Sample Preparation
Our sample data originated from a Pinus contorta linkage mapping
population consisting of a single parent and its 106 F1 offspring from
the interior of British Columbia, Canada, and was provided to us by
collaborators at the University of British Columbia
(https://coadaptree.forestry.ubc.ca). For each F1 sample, haploid
megagametophyte tissue was excised from embryonic seeds for sequencing.
Sample preparation, probe design, DNA extraction, and library
preparation were performed as described in Lind et al. 2021. DNA samples
were sequenced at the Genome Quebec Innovation Centre at McGill
University, Montreal, Canada, where they isolated 351 Gbp of
~150-bp paired-end reads from an Illumina HiSeq4000
instrument.
We used fastp v0.19.5 (Chen et al. 2018) to process and trim sample
reads and BWA-MEM v0.7.17 (Li & Durbin 2009) to align them against the
congeneric loblolly pine (Pinus taeda ) reference genome v2.01
(Zimin et al. 2017; https://treegenesdb.org/FTP/Genomes/Pita/v2.01), as
a reference genome does not yet exist for P. contorta . We then
sorted, indexed, and converted the aligned reads to BAM files with
SAMtools v1.9 and processed them with PICARD v2.18.9
(http://broadinstitute.github.io/picard). Where applicable, we converted
the BAM files to mpileup files using SAMtools.

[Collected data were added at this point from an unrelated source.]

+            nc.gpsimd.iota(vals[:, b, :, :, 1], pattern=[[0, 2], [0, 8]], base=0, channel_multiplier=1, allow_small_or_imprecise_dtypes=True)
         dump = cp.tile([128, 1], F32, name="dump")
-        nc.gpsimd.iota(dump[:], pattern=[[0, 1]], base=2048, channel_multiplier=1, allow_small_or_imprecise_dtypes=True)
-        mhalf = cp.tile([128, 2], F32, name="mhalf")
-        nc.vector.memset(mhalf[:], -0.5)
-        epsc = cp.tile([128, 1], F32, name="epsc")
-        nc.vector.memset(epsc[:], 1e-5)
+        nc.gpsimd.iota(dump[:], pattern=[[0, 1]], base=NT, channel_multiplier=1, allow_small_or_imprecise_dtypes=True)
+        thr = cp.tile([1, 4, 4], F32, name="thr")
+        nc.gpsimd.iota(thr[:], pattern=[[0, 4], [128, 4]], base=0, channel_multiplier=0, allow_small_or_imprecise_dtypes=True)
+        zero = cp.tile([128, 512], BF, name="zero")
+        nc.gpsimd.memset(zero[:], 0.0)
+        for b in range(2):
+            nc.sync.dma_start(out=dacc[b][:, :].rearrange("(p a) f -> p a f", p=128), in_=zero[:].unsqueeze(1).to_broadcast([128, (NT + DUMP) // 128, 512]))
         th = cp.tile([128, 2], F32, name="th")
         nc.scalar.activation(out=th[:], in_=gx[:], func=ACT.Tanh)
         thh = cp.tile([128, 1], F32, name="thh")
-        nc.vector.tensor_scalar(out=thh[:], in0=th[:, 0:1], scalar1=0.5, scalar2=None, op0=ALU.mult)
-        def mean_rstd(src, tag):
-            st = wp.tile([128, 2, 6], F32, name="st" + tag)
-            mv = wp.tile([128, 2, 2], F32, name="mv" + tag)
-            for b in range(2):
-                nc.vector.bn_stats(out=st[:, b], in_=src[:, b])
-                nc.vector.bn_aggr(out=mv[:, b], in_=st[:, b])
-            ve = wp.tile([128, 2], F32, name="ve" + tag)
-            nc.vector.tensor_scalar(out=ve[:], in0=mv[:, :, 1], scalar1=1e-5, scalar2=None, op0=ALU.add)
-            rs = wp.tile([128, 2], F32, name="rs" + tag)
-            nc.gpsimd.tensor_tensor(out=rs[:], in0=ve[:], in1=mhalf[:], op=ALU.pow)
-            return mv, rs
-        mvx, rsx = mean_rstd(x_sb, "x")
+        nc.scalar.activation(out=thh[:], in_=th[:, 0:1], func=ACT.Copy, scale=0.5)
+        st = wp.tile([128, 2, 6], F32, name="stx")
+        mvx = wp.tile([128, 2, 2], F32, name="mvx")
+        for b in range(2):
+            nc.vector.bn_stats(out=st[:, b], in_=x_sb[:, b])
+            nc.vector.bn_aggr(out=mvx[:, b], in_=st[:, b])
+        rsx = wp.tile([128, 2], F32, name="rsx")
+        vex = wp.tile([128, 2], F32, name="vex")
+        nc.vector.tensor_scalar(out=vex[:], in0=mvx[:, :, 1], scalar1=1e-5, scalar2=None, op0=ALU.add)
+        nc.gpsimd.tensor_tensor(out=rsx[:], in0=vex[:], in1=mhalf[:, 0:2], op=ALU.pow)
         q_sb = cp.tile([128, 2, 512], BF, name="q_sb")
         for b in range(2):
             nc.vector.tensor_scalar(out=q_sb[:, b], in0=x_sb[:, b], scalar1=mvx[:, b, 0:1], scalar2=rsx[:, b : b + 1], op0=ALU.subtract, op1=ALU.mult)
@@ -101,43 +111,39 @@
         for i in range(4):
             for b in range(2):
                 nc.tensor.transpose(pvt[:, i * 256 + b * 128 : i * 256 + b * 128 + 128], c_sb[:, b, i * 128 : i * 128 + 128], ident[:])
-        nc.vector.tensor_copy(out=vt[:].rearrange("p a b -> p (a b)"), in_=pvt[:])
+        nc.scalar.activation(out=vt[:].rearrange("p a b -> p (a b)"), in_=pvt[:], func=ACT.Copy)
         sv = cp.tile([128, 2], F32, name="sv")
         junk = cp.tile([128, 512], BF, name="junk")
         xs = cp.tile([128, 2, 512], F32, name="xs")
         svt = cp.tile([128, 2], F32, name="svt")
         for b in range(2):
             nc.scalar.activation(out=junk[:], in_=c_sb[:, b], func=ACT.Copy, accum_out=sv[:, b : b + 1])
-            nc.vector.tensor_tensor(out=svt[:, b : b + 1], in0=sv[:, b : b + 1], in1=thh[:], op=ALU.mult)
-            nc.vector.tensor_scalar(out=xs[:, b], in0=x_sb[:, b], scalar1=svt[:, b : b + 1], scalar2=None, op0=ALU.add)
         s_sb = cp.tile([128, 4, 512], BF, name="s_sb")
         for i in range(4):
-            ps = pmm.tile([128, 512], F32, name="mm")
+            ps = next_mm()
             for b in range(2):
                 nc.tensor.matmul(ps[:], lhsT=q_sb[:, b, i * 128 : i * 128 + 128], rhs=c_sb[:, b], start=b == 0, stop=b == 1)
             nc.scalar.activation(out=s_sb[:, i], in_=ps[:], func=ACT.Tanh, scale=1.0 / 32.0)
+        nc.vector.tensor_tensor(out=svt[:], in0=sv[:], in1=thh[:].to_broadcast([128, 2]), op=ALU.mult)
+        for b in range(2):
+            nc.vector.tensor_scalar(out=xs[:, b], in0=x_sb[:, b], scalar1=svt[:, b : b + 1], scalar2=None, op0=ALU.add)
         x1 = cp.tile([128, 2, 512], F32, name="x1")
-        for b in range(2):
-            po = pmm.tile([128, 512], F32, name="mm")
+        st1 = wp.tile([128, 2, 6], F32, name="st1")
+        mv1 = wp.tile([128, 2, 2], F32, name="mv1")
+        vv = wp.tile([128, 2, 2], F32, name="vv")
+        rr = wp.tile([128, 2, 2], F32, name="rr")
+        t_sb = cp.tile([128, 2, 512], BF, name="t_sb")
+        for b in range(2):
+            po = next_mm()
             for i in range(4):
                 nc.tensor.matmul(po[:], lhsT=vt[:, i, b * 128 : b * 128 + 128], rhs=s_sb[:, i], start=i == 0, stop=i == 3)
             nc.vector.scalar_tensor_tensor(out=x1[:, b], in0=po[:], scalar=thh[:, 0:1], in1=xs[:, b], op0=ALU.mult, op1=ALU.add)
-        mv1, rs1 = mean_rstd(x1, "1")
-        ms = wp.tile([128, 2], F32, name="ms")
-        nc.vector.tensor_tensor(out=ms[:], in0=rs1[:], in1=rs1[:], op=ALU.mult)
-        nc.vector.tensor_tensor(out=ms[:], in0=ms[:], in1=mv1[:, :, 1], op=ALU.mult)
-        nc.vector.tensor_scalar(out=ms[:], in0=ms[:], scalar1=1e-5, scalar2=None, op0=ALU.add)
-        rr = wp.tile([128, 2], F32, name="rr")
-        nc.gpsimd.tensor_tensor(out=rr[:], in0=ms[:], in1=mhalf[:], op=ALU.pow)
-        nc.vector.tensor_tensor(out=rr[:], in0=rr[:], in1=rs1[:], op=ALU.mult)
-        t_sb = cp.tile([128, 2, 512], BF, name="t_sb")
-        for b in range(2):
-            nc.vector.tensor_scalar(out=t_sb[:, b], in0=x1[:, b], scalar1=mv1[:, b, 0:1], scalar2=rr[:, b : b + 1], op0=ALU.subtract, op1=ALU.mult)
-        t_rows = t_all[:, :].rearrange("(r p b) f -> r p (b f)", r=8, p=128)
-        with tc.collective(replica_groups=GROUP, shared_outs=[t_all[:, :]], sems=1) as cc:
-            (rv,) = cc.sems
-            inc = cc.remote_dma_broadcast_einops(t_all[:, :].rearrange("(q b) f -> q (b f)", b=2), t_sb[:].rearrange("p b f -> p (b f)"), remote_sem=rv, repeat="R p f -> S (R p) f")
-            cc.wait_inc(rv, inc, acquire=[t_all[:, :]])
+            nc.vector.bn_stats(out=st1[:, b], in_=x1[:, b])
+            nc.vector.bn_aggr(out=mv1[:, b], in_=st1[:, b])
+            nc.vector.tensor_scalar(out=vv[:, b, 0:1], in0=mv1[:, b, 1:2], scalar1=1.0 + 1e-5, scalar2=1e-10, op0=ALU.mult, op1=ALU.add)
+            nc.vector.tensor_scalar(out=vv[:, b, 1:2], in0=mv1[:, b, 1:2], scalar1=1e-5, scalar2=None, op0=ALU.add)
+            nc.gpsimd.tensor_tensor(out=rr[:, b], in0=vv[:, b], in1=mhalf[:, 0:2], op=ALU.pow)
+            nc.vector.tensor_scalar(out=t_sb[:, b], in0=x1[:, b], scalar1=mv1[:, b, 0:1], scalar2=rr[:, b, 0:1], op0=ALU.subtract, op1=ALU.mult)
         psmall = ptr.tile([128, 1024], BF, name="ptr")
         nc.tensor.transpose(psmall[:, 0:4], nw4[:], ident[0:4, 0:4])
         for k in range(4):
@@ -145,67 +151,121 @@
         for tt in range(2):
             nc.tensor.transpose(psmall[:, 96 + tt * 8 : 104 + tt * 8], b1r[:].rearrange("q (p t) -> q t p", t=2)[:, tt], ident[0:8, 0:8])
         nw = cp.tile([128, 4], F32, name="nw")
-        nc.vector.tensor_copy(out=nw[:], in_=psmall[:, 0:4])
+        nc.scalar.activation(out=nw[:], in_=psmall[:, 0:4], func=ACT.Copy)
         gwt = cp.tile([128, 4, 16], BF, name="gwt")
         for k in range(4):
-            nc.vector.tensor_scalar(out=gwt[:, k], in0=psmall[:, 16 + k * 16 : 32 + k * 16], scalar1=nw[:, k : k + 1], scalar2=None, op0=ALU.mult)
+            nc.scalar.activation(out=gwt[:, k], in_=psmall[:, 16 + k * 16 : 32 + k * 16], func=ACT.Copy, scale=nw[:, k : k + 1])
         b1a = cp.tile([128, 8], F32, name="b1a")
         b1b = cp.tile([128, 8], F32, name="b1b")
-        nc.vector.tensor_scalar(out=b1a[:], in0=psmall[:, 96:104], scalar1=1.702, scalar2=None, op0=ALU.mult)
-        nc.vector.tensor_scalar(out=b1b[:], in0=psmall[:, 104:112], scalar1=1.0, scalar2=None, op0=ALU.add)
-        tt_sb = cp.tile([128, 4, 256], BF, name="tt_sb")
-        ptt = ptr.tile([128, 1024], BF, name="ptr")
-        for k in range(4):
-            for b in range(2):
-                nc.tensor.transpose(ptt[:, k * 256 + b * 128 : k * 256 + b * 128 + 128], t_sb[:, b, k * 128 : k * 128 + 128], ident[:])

We then took these common BAM (or mpileup) files and called SNPs using
the following variant caller programs: FreeBayes, HaplotypeCaller,
SAMtools, UnifiedGenotyper, and VarScan. After calling SNPs we performed
an initial baseline level of filtering consisting of filtering criteria
specific to each caller followed by a common set of filtering criteria
(Table 1). The common filtering thresholds we used for each caller
required that sites were called in both the parent and the F1 sample,
did not have greater than 50% missingness, and were not multiallelic.
We used both VCFtools v0.1.14 (Danecek et al. 2011) and R v1.4.1106 (R
Core Team 2021) to achieve the above-described filtering.